Implementation

Frontend

Uploading and reading the file

In order to upload the file , we implemented two options either dragging or dropping the file or uploading using the file explorer . To get the Frontend working , we used another extension in flask - dropzone. This essentially highlights a certain area where you can drop files. We used the dropzone extension to implement This feature. We specified the upload path, max size of files at the start. The dropzone initialisation code is added in the html page.

We specify the styles used by dropzone using dropzone.styles and load_css. Similarly, in order to create and config - enter the url for the next point is done by dropzone.create (action="the url for the next endpoint") + dropzone.config. The endpoint is the upload_file function which renders the home page. The file name is obtained by "request.files[file]" as request.Files is a dictionary with multiple values of uploaded content which is then used to save the file in the UPLOAD_FILE directory (path is specified at the start). Next part of the code is responsible reading the file and returning an abstract or the content of a file in one variable.

There is another fucntion readFile, which takes in the name of the file and bits in returns the content of the file as one string which is then used in the code later.

Moving variables around ( from one page to the other )

In our project we only need the abstract to be read manually. In the code, we declared an empty dictionary at the start.

The dictionary stores all the abstract under abs key value.

In order to use the abstract in other functions we stored it in a dictionary which can be accessed by entering the key value.

Text boxes and user inputs

The user has to enter the title of the article in the textbox and can choose the model they want a prediction from, using the dropdown box. All of these elements are included in a HTML form. The HTML forms enctype is equal to multi form data, so that we can get the data entered by the users from the components in Flask. The action attribute of the form is set to the analysis function which calls the next page.
Each component has a unique class name, ID and name, which is used to store the value, for use, in other functions.
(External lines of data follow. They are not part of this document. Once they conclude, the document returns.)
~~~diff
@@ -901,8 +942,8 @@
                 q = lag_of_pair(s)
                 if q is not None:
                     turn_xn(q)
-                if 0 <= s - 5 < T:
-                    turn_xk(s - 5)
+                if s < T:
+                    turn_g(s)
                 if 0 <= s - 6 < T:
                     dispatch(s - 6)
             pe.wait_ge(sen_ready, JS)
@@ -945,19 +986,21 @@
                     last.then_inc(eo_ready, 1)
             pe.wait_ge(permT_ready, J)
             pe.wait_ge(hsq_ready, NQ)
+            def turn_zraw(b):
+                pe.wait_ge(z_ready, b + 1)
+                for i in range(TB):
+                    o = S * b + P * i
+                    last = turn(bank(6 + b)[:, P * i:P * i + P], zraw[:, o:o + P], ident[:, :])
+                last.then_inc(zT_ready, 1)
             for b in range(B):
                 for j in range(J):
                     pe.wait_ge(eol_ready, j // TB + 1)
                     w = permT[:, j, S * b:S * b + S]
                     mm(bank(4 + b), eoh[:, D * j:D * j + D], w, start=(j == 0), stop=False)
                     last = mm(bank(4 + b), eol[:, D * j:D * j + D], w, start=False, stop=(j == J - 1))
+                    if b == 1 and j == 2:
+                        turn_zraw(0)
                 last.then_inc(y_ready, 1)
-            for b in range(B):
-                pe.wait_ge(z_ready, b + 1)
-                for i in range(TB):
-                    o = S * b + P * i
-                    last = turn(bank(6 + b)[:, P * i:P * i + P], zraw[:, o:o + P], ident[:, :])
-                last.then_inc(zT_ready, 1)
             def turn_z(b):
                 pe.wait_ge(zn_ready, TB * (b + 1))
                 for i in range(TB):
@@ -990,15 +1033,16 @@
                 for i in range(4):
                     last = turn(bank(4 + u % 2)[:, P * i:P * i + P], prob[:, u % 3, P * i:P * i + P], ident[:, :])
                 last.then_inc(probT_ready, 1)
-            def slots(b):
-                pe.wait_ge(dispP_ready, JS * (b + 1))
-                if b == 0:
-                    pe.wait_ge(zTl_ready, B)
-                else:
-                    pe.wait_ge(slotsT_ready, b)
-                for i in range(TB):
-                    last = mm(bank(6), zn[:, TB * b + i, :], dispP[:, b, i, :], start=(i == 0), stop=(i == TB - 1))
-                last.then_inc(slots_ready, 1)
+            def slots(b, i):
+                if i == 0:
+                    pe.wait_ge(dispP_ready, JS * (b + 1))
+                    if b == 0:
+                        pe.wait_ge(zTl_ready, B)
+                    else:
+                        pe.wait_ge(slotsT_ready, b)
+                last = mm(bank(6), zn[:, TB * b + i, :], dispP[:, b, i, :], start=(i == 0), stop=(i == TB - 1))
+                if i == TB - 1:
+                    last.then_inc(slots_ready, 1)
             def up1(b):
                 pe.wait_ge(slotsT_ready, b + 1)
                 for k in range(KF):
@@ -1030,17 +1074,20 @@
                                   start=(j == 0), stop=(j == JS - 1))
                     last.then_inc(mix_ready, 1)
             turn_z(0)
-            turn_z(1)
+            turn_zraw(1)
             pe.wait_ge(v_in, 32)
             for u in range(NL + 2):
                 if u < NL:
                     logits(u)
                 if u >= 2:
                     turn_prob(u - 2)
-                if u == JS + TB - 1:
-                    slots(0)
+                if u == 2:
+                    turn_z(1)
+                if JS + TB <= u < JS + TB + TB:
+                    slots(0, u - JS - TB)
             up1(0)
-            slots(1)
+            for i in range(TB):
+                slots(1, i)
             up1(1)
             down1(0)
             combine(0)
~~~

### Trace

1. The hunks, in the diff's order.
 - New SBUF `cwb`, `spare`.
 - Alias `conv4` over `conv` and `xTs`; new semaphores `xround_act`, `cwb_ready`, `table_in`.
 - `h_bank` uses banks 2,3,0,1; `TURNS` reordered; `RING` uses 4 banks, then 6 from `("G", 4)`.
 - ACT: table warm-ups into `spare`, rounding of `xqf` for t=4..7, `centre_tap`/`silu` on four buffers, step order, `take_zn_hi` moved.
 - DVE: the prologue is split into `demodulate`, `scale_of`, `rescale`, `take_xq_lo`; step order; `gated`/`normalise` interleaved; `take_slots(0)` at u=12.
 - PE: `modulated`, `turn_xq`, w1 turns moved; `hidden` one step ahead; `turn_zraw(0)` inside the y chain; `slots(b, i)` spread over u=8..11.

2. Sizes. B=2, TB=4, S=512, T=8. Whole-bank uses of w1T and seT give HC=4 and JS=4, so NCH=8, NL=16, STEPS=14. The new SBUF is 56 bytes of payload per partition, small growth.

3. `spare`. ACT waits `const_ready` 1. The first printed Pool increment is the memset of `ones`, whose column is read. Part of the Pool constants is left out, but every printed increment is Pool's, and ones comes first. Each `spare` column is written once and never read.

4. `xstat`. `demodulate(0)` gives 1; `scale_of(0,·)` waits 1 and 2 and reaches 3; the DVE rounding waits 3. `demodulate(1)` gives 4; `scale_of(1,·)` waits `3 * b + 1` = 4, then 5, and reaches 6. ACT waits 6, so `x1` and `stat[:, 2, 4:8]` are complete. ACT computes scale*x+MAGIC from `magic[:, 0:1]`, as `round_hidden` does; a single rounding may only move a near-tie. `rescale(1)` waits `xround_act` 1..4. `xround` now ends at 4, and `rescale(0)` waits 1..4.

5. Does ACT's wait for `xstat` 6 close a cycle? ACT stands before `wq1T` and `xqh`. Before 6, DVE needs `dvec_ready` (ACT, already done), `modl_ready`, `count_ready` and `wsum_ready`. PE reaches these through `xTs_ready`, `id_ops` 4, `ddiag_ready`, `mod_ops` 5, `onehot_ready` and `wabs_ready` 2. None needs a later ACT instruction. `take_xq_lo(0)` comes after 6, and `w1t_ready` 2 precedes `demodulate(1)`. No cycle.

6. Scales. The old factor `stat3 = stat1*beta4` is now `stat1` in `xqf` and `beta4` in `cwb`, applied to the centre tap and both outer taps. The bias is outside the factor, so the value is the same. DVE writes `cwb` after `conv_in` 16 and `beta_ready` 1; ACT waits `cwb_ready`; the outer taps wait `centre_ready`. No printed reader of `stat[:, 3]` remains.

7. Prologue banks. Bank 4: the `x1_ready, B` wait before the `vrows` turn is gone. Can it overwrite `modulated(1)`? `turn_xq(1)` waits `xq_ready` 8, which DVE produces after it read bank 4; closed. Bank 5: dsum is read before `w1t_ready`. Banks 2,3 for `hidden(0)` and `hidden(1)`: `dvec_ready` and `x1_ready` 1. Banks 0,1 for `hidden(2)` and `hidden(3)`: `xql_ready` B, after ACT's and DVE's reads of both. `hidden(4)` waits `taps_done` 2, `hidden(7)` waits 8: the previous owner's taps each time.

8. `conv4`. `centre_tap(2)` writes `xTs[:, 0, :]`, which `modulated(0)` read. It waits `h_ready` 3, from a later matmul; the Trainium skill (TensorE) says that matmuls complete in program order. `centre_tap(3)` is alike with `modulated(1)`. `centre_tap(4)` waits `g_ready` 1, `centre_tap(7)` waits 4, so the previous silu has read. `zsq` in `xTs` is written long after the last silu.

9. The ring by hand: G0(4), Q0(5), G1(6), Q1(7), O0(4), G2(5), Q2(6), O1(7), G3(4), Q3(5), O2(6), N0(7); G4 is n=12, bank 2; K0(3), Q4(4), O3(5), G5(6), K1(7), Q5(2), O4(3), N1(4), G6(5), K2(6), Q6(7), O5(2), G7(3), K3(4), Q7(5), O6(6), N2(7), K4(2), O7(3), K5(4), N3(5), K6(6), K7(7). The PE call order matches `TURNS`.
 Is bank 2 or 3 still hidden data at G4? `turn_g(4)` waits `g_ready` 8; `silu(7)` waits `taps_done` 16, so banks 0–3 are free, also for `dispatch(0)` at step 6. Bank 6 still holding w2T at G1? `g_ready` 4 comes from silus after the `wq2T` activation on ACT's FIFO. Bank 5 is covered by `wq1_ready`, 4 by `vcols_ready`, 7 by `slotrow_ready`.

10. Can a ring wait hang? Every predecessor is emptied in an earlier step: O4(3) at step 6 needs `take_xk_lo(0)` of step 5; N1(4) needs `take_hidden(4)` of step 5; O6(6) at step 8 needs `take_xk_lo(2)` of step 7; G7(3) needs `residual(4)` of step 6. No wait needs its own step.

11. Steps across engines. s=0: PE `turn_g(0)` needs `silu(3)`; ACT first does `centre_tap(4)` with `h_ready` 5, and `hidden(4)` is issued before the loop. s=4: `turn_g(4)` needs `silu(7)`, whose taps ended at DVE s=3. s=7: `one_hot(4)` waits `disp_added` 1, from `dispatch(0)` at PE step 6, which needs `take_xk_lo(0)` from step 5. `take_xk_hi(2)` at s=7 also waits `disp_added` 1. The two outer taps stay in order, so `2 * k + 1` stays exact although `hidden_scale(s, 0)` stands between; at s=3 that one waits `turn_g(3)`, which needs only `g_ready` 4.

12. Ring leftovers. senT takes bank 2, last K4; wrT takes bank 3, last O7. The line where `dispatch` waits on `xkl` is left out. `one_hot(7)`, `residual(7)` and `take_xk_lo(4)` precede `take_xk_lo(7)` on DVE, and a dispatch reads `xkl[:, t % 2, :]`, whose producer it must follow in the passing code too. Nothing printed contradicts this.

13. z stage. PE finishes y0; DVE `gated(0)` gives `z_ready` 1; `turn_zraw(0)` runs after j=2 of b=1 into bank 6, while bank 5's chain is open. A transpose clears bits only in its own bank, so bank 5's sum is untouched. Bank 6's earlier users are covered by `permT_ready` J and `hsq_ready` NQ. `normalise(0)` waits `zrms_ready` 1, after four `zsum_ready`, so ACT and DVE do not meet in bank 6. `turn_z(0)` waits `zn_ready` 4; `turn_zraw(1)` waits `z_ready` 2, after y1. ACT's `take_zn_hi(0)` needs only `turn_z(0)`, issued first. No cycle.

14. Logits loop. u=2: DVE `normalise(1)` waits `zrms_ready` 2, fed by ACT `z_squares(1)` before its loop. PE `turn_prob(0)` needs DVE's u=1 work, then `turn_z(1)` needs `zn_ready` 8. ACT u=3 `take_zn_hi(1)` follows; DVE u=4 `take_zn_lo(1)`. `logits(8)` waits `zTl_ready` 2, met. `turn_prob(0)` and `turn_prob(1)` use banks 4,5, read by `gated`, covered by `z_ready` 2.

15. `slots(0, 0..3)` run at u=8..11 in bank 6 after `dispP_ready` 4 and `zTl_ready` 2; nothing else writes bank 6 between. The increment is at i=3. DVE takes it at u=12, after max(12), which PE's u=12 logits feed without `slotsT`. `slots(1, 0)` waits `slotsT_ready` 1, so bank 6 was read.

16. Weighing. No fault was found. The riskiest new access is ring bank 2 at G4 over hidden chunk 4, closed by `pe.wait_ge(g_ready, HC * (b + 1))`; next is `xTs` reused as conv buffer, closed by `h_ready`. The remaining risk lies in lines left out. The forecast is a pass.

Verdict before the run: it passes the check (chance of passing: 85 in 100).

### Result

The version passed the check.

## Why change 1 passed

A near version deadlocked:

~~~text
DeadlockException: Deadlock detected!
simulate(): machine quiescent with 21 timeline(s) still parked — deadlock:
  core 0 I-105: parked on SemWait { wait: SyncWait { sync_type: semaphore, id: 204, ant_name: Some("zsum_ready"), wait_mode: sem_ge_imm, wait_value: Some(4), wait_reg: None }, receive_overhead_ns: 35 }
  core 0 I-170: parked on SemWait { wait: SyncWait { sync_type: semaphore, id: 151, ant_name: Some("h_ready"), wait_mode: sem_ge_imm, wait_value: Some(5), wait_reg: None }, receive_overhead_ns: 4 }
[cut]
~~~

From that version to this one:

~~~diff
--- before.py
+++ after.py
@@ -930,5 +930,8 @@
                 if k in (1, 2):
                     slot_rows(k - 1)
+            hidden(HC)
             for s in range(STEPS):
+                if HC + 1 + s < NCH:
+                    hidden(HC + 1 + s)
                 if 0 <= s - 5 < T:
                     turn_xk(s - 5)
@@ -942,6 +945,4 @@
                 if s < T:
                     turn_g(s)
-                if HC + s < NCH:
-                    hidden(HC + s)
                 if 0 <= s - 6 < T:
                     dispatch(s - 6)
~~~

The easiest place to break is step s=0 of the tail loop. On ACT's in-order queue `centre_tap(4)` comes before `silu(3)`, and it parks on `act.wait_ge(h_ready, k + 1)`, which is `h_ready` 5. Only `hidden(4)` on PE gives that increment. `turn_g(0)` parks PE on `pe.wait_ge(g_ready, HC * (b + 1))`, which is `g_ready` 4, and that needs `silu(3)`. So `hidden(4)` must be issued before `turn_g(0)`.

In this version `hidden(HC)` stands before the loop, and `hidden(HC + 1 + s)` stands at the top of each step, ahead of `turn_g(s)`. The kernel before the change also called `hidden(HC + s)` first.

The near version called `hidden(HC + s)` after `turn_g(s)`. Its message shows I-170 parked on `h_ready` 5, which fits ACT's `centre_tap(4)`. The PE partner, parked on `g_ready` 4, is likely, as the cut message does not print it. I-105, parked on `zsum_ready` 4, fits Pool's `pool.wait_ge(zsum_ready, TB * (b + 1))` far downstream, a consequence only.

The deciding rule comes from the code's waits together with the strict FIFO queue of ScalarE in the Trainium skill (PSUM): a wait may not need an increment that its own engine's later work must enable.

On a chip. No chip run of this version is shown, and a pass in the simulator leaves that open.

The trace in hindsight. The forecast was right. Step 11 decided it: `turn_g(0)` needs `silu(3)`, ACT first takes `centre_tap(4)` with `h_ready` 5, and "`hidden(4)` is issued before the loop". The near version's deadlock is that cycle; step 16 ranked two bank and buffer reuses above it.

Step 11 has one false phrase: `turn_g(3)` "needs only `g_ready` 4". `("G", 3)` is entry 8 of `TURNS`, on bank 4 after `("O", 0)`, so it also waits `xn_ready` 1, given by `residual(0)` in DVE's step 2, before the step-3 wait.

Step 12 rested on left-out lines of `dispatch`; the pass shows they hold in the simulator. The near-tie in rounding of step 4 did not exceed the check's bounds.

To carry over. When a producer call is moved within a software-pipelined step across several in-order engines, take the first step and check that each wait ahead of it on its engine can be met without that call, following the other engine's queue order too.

In the analysis function, we can access the title and the model chosen by the user using the code above. The values entered by the user are saved in a dictionary which is retrieved by calling request.form.toDict(), which gets all the inputs from the form. This makes it easier to retrieve each value based on key. For example, to get the title of the article entered by the user, it can be retrieved by searching for the key (name attribute value of the textbox) in the dictionary. The code for the following is shown below. *Form section has the code for the textbox and flask section has the python code.
Form: flask:

Search bar (Feature)

Backend

From the search bar, users are allowed to enter a DOI (Digital Object Identifier) which is unique for each paper and get metadata about the paper. This is done by making an API call to https://dx.doi.org with the appropriate DOI. The information is parsed into a dictionary as key/value pairs.

If the response is not HTTP Status 200 OK, it means the request has failed and we replace the key/value pairs with just a "INVALID DOI" key, "" value pair.

Frontend

To display the information from the search page dynamically, we needed to use embedded python supported by flaskr

Here, we used a for loop to iterate through all items in the dictionary and display them in rows. Each row would have two columns, one for the key and one for the value. Using this to display the contents of the dictionary is one of the reasons why we chose to handle a non-200 response from the API as a "INVALID DOI" key/value pair - there is no extra work that needs to be done to handle this scenario.

This is the result of the embedded python, and how it will look like to the user.

Backend (Citation prediction)

Tokenizer and model

Firstly, the text needs to be processed by an AllenAI SPECTER model. We utilise the transformers library to obtain the appropriate tokenizer and model. It is key to recognise that in this function, no such processing occurs. It is simply the function that initialises the tokenizer and model.

The AutoTokenizer and Automodel methods are part of the transformers library.

SPECTER vectors

A function is written to obtain the SPECTER vectors. It takes as input the tokenizer and model, as well as the title and abstract. Then, it processes these text and obtains the embeddings from the inputs. The tokenizer is used to preprocess the input into a usable result for the model. Once the inputs are run through the model, we extract the embeddings from it.

To work with this data easier, we chose to convert the embeddings into a pandas Dataframe object.

Unpacking models

It is not feasible (or realistic) to have a model that is loaded on demand, therefore we choose to pre-train our models and pickle them, then unpack them when the web application starts up.

This above function is an example of loading a model, specifically it loads the linear regression model.

Predicting the citation count

With the prior work done, the actual prediction of the citation count is relatively straightforward. It takes as input a model as well as the title and abstract, and obtains a prediction from the model's predict() function.

Since our models are log transformed, the initial output is also log transformed. Therefore we need to process the data by applying the natural exponential and then subtracting one from it.